Monday, March 21, 2011

Rail, rail, go away

It started raining heavily this morning right about the time I got to the Metro platform, which honestly is not that bad as the timing of these things goes. I had a small umbrella in my workbag but if I had been walking through the parking lot when the skies opened up I would have had to get it out in a hurry, and then subsequently would have had to deal with a wet umbrella on the train. As it was I could just stand under the platform canopy which, incidentally (but increasingly relevantly as this story goes along), only extends about half the length of the platform. I walked to the farthest spot still under the canopy and looked in the train about to depart as I did. All the seats were full, and while there might have been some open seats in the tail-end cars, I would have had to leave the canopy’s shelter to find out. I decided, instead, to simply wait for the next train.

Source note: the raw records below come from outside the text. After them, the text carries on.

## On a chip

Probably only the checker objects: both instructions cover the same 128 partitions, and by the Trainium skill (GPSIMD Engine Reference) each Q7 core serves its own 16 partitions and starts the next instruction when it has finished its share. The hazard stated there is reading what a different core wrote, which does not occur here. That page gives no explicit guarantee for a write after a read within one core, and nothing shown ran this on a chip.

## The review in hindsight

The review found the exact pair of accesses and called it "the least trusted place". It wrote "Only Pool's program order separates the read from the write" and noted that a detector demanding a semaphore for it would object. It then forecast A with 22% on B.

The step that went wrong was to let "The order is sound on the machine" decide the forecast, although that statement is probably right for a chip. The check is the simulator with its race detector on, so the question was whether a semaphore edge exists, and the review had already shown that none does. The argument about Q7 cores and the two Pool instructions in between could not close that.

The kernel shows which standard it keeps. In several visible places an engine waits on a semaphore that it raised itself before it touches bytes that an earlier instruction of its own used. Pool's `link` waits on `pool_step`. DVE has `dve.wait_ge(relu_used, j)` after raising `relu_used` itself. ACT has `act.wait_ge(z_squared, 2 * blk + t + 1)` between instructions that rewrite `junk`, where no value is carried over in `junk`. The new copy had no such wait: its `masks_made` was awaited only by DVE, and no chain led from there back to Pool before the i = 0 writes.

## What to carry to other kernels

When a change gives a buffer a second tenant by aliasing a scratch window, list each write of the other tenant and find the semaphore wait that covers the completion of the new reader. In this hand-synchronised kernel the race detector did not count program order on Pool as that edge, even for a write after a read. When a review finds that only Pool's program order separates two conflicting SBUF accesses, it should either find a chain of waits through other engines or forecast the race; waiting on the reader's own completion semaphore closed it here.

And then as it turned out the next train didn’t come along for another fifteen minutes or so, despite the fact that during the morning rush they should run at least every five or ten. During the time when there were no trains in sight, the section of the platform shielded from the elements by the canopy absolutely filled up with bodies. A few brave souls with umbrellas ventured farther down the platform, but most people stayed under cover – which of course meant they were bunching up close to the bottoms of the escalators, and eventually people were coming down and hollering “Move down the platform!” and that is something I will never understand, just in general, the fact that some people can walk into a situation and determine (correctly, even) that things are not quite right but then just draw the conclusion that things are not right because everyone else in the same situation is a total ignoramus who needs to be yelled at and told what to do by the possessor of a more penetrating intellect. Yeah, move down the platform, why didn’t anyone else think of that?

At any rate, another train finally came along and despite a very real possibility that I might not get a seat on that one either based on sheer numbers and my refusal to mow people down to get one, I did get a place to sit. But in less than a minute all the seats were taken and people were still boarding to stand in the aisles. I am positive I have ranted about this before, but if you’re new here or have forgotten, let me break it all down again. I get on the Metro in the morning at the very last/first stop on the Orange Line (notoriously the most crowded of all the commuter-heavy lines). Once the train leaves that terminus it then stops at three more above-ground stations and four underground stations before I get off at the fifth underground stop, right before the train actually crosses into D.C. itself. And the train, in theory, should be picking up more and more riders at every stop. Thus I was somewhat bewildered as to why the Metro driver did not pull into our station, let everyone on the platform get on (or choose not to, as they will) and then close the doors and head back towards the city. Instead, the train sat there at the platform for several minutes, and more and more people made their way from the parking lot to the platform, and more and more people chose to board the SRO train, and then finally the train started heading east, already ridiculously overstuffed.

It probably betrays my cultural insensitivity that I find this picture so funny.
Of course said overstuffedness did not deter that many people from piling on at the other inbound stations as well; no doubt they had been waiting impatiently on their platforms for twenty minutes or more and were wondering when, if ever, they were going to get to work that morning. A question which was not happily clarified a few stops down the line when the train started holding for long stretches in the tunnels, as the driver explained over the (functional, for once) PA that there was some kind of problem with smoke on the track (???) somewhere in D.C. which necessitated single-tracking of trains in that stretch and backed up service in both directions, not only on the Orange Line but on the Blue Line as well because over that particular stretch of the system Orange and Blue share the same line. So that probably doubled the delay.

The more reasonable, rational part of my brain knows that the bad weather this morning only exacerbated the irritability of the average commuter and didn’t directly contribute to the Blue/Orange delays, but at this point my experience with WMATA’s pervasive ineptitude and generally pathetic incompetence puts more than a shadow of doubt on the idea. It rains, some trains’ wheels get wet, the next thing you know switch junctions are completely malfunctioning and tunnels are filling up with smoke. This does not strike me as altogether implausible.

The one good thing about such a grim commute on a Monday morning is that by the time I reached the office I was suffused with a certain kind of hard-fought weariness. I normally find it hard to jolt myself into a mode of optimal productivity on Mondays, anyway, but when the door-to-door trip takes two hours, I feel I’ve won a major victory just by showing up present and accounted for at all. And anything I actually accomplish is simply gravy. So that makes Monday a little easier to bear.